3. [verzoekers] betogen dat onvoldoende onderzoek is gedaan naar de verkeersintensiteit, verkeersveiligheid, alsmede geluid- en stankoverlast in verband met de beoogde parkeervoorziening. Zij voeren hiertoe aan dat niet aannemelijk is dat de parkeervoorziening alleen dient voor besloten gebruik door een beperkte groep mensen. Voorts is de parkeercapaciteit voor de parkeervoorziening, waarvan de raad is uitgegaan, niet aannemelijk en is het Collegestraatje met een breedte van 3,30 m ongeschikt als ontsluiting.
3.1. In het verweerschrift en ter zitting heeft de raad desgevraagd nader toegelicht dat contractueel is vastgelegd dat de parkeervoorziening alleen kan worden gebruikt door de bewoners van de appartementen en enkele houders van garageboxen die thans op de locatie van de parkeervoorziening aanwezig zijn. Het voorgaande wordt afgedwongen door middel van fysieke maatregelen zoals slagbomen bij de toegang van de parkeervoorziening. De parkeercapaciteit is gerelateerd aan de nieuwbouwappartementen en ter zitting is toegelicht dat de bestemming ook niet meer parkeerplaatsen toelaat. Voorts volgt uit het verweerschrift dat het Collegestraatje op dit moment reeds een openbare weg is van circa 3,30 m breed. Tussen partijen is niet in geschil dat dit fysiek voldoende is als doorgang voor auto's. Ter zitting heeft de raad desgevraagd nader toegelicht dat het Collegestraatje ingericht wordt voor éénrichtingverkeer en dat dit zal worden vastgelegd in een verkeersbesluit. Het Collegestraatje zal dienen als de uitrit van de parkeervoorziening, terwijl de inrit aan de Lollestraat is voorzien.
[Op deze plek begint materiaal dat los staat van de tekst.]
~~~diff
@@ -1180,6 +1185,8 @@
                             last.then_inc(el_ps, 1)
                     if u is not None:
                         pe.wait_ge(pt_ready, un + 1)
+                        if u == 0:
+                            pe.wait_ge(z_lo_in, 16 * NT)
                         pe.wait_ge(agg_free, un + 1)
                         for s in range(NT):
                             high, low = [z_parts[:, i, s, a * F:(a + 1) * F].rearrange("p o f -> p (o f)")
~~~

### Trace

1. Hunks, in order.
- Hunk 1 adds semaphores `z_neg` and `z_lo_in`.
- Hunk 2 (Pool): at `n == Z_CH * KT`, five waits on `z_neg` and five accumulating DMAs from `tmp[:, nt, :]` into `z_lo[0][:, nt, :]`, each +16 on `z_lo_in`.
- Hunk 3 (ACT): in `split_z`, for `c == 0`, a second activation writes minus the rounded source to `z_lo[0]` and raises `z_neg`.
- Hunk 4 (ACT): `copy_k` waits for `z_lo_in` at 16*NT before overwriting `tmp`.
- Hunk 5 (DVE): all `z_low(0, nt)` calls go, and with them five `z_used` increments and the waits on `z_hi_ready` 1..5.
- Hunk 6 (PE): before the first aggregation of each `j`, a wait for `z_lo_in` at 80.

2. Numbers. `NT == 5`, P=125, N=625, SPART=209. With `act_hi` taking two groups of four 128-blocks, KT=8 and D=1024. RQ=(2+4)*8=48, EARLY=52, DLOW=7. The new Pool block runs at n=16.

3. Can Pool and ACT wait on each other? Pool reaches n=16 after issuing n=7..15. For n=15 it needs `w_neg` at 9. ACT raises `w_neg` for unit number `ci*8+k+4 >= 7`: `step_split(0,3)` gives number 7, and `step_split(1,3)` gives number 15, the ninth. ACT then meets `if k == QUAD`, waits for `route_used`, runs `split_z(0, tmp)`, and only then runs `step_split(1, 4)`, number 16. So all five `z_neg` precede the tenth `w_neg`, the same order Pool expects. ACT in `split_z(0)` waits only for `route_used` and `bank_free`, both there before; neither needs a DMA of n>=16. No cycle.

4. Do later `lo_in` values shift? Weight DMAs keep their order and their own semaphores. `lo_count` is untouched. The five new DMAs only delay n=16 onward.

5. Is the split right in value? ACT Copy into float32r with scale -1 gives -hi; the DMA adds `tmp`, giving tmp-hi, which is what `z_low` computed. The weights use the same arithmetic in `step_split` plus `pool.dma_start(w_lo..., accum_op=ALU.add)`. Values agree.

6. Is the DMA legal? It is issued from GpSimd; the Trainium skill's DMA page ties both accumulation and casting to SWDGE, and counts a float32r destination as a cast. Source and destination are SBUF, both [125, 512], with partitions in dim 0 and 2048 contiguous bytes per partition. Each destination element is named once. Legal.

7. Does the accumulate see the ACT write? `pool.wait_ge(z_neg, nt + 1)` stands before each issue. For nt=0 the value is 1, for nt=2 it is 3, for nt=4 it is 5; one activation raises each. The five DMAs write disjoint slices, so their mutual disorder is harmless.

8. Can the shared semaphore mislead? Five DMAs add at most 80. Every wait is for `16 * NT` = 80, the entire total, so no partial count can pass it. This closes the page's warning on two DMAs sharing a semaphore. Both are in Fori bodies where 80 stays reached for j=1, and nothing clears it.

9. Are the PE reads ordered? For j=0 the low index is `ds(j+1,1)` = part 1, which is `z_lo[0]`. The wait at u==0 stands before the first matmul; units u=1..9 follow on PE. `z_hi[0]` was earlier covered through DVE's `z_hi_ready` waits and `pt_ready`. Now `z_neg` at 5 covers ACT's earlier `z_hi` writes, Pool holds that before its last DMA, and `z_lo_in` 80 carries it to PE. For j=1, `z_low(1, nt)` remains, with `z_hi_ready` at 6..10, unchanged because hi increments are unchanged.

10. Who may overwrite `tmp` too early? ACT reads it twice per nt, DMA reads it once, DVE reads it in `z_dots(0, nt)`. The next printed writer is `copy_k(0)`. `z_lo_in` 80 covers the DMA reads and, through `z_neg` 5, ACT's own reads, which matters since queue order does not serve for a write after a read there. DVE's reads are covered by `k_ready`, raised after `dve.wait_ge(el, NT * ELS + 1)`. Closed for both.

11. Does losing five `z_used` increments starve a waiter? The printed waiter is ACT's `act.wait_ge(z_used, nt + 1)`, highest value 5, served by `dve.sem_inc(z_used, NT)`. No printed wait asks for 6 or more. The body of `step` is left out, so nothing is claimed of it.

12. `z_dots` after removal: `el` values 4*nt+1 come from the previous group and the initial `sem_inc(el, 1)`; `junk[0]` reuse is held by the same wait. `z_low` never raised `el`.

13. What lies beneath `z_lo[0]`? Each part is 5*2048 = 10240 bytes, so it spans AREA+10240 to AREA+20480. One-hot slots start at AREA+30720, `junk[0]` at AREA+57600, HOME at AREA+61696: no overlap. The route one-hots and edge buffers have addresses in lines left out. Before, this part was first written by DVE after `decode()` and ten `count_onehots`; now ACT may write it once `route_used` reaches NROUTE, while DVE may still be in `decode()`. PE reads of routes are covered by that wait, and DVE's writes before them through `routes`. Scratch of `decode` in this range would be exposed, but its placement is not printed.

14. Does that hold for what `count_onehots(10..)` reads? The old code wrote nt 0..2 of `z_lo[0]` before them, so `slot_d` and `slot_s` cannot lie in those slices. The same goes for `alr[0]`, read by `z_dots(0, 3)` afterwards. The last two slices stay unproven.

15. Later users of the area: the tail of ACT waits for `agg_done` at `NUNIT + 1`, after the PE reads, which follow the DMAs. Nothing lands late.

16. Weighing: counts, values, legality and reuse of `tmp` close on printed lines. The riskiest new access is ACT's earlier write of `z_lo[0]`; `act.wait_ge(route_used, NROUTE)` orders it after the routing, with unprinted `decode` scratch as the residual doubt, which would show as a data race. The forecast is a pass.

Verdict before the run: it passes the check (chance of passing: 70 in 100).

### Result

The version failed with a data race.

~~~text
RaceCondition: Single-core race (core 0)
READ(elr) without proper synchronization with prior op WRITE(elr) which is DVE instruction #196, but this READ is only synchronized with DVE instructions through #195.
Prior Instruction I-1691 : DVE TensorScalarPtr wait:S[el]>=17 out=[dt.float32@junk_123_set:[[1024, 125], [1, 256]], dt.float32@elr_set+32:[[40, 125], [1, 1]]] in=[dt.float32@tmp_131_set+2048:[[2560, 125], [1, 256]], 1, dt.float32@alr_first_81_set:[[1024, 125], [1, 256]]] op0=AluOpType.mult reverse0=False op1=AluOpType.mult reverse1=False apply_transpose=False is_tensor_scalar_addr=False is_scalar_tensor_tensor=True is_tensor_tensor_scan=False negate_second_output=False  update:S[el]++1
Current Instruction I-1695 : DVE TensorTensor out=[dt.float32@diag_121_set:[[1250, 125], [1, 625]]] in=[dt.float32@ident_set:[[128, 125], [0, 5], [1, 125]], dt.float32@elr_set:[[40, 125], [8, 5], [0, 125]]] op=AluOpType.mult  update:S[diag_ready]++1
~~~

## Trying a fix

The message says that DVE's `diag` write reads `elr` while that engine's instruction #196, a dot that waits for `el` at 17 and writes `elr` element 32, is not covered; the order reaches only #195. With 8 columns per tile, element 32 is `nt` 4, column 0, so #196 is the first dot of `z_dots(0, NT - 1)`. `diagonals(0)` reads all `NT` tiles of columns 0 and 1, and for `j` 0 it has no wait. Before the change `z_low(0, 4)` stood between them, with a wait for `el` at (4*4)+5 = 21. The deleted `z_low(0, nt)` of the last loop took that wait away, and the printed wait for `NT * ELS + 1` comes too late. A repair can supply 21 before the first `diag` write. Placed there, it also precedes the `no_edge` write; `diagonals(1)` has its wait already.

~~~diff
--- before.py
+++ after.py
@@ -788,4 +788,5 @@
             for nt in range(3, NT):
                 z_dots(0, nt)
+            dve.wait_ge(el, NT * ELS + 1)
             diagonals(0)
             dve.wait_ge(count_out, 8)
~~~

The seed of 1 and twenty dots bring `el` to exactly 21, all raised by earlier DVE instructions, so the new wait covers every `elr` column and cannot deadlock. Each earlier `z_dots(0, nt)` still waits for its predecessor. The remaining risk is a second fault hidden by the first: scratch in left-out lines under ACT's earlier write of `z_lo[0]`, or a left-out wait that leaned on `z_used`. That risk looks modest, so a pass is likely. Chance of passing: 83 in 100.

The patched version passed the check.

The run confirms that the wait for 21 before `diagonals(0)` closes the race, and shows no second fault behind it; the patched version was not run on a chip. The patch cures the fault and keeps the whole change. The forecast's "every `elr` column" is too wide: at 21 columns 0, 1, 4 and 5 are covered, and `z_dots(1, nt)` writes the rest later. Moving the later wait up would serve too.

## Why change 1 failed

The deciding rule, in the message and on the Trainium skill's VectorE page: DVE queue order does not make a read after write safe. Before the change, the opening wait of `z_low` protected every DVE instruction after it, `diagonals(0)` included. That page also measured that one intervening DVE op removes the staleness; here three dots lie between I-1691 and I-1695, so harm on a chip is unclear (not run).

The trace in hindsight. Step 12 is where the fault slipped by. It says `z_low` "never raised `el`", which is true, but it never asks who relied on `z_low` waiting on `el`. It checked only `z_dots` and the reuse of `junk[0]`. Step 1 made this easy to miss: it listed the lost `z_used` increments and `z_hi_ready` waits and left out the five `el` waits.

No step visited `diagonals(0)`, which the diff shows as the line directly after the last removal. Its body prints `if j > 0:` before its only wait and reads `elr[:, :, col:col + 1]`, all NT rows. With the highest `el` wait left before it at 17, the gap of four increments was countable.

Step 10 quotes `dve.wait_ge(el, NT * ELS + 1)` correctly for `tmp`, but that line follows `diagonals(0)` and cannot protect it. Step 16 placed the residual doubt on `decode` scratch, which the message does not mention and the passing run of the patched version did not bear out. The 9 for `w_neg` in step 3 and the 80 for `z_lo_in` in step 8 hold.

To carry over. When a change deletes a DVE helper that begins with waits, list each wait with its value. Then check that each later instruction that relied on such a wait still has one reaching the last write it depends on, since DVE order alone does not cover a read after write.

Gelet op het voorgaande hebben [verzoekers] niet aannemelijk gemaakt dat het onderzoek naar de parkeerbehoefte, de verkeersintensiteit, de verkeersveiligheid en de geluid- en stankoverlast berust op onjuiste aannames. Gezien het te verwachten beperkte gebruik van de parkeervoorziening, de door de raad toegelichte verkeerscirculatie en de aangekondigde verkeersmaatregelen is het standpunt van de raad dat de vrees voor verkeersonveilige situaties in het Collegestraatje ongegrond is, niet onredelijk.
4. Voorts betogen [verzoekers] dat ten onrechte geen onderzoek is gedaan naar de gevolgen voor de luchtkwaliteit door de parkeervoorziening.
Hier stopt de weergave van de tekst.